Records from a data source
******

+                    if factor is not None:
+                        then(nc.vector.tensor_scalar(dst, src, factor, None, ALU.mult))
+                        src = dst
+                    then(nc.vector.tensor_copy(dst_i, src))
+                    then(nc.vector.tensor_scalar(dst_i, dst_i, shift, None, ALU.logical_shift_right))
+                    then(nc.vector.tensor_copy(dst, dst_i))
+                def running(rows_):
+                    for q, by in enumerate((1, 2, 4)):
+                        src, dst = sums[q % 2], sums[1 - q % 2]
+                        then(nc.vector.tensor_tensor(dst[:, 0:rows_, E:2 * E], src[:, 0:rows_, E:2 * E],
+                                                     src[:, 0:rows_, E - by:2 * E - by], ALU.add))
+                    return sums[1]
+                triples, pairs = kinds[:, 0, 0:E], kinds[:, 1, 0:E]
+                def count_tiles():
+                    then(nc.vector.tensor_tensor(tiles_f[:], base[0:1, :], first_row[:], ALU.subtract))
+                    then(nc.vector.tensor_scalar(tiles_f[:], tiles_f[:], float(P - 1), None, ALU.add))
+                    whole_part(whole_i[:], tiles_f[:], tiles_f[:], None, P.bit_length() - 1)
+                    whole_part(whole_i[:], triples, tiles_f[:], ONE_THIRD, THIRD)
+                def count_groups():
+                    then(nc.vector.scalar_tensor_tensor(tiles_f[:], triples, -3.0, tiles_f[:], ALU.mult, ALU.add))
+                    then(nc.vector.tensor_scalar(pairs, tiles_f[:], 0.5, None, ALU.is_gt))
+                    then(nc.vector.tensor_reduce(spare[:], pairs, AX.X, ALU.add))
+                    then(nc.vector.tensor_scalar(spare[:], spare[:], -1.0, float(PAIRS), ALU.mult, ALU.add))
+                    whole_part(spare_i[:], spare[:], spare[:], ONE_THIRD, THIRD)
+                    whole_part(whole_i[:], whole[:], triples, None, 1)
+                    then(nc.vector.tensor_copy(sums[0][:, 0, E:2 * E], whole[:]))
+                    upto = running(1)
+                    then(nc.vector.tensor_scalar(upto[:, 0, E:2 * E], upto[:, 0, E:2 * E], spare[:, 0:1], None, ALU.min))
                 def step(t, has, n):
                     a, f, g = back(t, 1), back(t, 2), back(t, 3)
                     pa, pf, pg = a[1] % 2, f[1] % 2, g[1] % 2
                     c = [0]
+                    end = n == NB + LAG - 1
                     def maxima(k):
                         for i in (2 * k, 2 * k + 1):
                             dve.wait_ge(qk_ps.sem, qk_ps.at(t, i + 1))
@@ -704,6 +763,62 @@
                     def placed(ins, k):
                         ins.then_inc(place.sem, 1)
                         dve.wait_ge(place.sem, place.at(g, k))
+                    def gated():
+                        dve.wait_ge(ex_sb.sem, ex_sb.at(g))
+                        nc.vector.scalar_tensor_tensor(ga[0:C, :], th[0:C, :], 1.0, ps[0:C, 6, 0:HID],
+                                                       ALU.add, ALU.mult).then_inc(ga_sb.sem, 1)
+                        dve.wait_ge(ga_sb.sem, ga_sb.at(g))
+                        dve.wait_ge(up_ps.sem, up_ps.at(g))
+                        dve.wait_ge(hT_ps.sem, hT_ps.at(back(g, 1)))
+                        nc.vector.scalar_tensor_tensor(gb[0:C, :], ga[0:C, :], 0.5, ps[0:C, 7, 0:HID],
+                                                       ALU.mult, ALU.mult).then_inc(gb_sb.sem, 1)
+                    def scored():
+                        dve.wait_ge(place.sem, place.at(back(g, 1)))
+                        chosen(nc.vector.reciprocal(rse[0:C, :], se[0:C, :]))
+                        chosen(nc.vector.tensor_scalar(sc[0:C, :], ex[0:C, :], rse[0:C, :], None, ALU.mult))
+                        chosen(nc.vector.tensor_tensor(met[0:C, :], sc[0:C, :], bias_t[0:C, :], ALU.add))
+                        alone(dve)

******

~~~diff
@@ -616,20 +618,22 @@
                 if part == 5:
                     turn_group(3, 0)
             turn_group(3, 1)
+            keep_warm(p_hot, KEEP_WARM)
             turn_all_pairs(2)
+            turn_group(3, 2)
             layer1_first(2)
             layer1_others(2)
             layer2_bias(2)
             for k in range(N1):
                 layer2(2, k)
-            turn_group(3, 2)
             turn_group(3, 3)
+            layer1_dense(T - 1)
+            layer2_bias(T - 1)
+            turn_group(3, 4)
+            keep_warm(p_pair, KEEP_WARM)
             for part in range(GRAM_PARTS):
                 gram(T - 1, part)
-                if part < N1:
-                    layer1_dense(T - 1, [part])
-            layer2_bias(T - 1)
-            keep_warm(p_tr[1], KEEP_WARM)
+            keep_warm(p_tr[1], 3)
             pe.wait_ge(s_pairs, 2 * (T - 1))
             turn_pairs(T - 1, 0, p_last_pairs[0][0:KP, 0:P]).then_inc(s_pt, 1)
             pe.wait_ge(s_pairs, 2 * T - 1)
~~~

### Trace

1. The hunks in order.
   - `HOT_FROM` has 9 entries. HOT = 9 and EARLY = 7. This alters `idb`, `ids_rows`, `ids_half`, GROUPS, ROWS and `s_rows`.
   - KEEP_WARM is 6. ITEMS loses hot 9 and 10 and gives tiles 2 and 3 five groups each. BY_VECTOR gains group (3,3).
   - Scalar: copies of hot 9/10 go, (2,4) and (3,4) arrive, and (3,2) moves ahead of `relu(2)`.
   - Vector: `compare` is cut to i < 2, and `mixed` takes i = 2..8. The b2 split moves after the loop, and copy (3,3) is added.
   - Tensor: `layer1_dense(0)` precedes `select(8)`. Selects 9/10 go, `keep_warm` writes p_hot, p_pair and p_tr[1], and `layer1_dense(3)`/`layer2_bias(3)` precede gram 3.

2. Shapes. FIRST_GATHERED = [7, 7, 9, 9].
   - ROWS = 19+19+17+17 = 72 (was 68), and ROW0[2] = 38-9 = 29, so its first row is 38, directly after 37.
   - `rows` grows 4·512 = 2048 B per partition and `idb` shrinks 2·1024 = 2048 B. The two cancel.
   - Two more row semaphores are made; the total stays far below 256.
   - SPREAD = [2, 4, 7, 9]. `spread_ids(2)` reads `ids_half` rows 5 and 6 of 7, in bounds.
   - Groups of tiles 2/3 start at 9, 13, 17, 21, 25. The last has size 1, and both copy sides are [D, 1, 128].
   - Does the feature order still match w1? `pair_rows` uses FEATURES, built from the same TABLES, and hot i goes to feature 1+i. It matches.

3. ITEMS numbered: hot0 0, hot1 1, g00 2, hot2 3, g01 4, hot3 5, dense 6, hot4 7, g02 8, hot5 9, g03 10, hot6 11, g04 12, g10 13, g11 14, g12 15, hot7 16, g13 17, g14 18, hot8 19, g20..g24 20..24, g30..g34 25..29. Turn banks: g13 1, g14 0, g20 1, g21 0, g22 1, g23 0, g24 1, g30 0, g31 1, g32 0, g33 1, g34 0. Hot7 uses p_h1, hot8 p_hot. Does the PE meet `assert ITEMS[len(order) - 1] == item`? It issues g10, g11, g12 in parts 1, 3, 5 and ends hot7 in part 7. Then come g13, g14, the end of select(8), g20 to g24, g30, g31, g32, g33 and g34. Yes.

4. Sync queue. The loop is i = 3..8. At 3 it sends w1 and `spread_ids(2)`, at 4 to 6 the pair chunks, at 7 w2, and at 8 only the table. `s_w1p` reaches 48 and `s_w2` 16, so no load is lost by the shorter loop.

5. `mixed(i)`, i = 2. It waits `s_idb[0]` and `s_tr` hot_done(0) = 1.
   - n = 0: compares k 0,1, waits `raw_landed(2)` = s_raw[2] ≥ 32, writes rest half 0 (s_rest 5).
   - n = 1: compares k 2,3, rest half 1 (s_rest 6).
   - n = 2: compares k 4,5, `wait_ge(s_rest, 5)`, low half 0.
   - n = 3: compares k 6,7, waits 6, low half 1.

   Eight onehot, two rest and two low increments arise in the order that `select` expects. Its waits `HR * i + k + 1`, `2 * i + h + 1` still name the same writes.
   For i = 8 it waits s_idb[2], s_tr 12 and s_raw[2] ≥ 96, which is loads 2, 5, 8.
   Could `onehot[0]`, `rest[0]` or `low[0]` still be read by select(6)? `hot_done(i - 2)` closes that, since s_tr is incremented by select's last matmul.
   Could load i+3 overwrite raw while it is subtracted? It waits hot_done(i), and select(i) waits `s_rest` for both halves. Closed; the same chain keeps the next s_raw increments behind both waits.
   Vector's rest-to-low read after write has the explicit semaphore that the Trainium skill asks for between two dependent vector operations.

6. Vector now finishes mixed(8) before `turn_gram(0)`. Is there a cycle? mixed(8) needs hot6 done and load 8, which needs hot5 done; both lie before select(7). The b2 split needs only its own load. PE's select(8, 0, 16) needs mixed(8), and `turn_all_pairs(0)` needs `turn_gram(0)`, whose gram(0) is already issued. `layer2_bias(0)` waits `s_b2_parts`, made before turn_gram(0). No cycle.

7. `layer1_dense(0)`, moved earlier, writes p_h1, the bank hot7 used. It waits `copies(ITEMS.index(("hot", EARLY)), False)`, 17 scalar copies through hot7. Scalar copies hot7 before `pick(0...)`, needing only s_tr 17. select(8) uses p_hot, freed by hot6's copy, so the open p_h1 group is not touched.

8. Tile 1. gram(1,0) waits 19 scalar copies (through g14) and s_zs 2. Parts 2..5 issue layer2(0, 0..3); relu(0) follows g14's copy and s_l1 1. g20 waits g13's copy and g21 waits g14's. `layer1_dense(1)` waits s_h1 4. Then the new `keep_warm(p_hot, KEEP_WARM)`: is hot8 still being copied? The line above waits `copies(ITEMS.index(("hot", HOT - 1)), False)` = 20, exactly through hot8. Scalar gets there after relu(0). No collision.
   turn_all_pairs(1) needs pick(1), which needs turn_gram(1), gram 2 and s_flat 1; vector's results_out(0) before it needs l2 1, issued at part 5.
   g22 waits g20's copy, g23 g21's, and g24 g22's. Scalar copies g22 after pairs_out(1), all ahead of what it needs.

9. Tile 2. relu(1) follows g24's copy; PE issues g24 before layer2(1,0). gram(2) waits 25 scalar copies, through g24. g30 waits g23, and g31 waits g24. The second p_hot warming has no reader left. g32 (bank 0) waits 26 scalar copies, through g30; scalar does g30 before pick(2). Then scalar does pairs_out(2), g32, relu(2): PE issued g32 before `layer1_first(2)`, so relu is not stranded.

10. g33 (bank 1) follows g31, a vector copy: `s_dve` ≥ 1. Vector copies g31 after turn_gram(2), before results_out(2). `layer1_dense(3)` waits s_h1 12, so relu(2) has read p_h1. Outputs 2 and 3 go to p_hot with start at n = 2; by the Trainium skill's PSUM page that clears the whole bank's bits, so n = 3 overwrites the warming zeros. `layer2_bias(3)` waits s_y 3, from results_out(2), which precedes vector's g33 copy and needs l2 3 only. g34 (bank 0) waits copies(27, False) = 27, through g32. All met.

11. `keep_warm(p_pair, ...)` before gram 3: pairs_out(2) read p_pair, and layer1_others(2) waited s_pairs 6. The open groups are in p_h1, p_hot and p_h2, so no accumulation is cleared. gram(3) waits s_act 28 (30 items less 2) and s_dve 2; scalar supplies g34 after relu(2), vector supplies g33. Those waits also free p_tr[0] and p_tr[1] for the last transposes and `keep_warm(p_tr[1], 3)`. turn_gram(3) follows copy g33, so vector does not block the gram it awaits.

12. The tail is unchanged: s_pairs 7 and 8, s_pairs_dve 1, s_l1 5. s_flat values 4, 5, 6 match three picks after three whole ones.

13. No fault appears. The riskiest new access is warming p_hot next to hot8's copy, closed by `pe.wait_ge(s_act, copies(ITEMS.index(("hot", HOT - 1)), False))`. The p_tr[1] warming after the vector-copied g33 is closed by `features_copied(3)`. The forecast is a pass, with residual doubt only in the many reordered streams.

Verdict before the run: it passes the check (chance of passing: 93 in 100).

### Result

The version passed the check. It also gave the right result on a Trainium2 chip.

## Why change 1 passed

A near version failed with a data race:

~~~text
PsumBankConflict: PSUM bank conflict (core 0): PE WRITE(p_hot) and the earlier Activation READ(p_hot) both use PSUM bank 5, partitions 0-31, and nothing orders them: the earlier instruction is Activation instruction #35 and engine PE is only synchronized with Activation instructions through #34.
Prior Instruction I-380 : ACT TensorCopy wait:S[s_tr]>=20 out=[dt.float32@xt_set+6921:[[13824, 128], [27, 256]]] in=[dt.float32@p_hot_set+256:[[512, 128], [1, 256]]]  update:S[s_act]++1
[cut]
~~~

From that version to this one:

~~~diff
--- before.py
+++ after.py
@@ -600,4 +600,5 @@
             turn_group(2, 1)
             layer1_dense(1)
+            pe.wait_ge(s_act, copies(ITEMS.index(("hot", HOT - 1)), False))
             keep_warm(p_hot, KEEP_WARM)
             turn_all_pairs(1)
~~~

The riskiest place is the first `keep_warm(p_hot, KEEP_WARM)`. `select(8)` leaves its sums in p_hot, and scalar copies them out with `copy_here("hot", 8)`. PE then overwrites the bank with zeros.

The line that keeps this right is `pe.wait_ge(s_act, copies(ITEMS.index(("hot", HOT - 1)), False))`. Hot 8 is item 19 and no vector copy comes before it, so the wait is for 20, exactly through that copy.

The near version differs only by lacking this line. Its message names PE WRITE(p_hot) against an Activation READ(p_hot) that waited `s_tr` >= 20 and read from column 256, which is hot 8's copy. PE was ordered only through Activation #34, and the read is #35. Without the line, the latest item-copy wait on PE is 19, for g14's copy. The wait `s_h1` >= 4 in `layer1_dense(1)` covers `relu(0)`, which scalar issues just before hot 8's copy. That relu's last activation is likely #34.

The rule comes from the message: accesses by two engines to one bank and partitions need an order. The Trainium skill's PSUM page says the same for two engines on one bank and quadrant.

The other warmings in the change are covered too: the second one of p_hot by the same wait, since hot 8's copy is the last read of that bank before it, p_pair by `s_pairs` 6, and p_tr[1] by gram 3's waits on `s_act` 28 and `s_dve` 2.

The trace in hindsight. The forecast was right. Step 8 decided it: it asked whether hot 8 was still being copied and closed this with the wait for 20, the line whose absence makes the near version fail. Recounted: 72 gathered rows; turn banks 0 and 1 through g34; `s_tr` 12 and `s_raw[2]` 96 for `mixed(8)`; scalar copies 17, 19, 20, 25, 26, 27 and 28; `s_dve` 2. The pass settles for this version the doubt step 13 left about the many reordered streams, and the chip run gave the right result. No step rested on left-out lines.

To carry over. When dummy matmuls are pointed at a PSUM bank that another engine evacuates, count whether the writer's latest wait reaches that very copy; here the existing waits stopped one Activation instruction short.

******

Print the lines above from the one with "- Two more row" through the one with "- n = 1: compares", both included, exactly as written and nothing more.

   - Two more row semaphores are made; the total stays far below 256.
   - SPREAD = [2, 4, 7, 9]. `spread_ids(2)` reads `ids_half` rows 5 and 6 of 7, in bounds.
   - Groups of tiles 2/3 start at 9, 13, 17, 21, 25. The last has size 1, and both copy sides are [D, 1, 128].
   - Does the feature order still match w1? `pair_rows` uses FEATURES, built from the same TABLES, and hot i goes to feature 1+i. It matches.

3. ITEMS numbered: hot0 0, hot1 1, g00 2, hot2 3, g01 4, hot3 5, dense 6, hot4 7, g02 8, hot5 9, g03 10, hot6 11, g04 12, g10 13, g11 14, g12 15, hot7 16, g13 17, g14 18, hot8 19, g20..g24 20..24, g30..g34 25..29. Turn banks: g13 1, g14 0, g20 1, g21 0, g22 1, g23 0, g24 1, g30 0, g31 1, g32 0, g33 1, g34 0. Hot7 uses p_h1, hot8 p_hot. Does the PE meet `assert ITEMS[len(order) - 1] == item`? It issues g10, g11, g12 in parts 1, 3, 5 and ends hot7 in part 7. Then come g13, g14, the end of select(8), g20 to g24, g30, g31, g32, g33 and g34. Yes.

4. Sync queue. The loop is i = 3..8. At 3 it sends w1 and `spread_ids(2)`, at 4 to 6 the pair chunks, at 7 w2, and at 8 only the table. `s_w1p` reaches 48 and `s_w2` 16, so no load is lost by the shorter loop.

5. `mixed(i)`, i = 2. It waits `s_idb[0]` and `s_tr` hot_done(0) = 1.
   - n = 0: compares k 0,1, waits `raw_landed(2)` = s_raw[2] ≥ 32, writes rest half 0 (s_rest 5).
   - n = 1: compares k 2,3, rest half 1 (s_rest 6).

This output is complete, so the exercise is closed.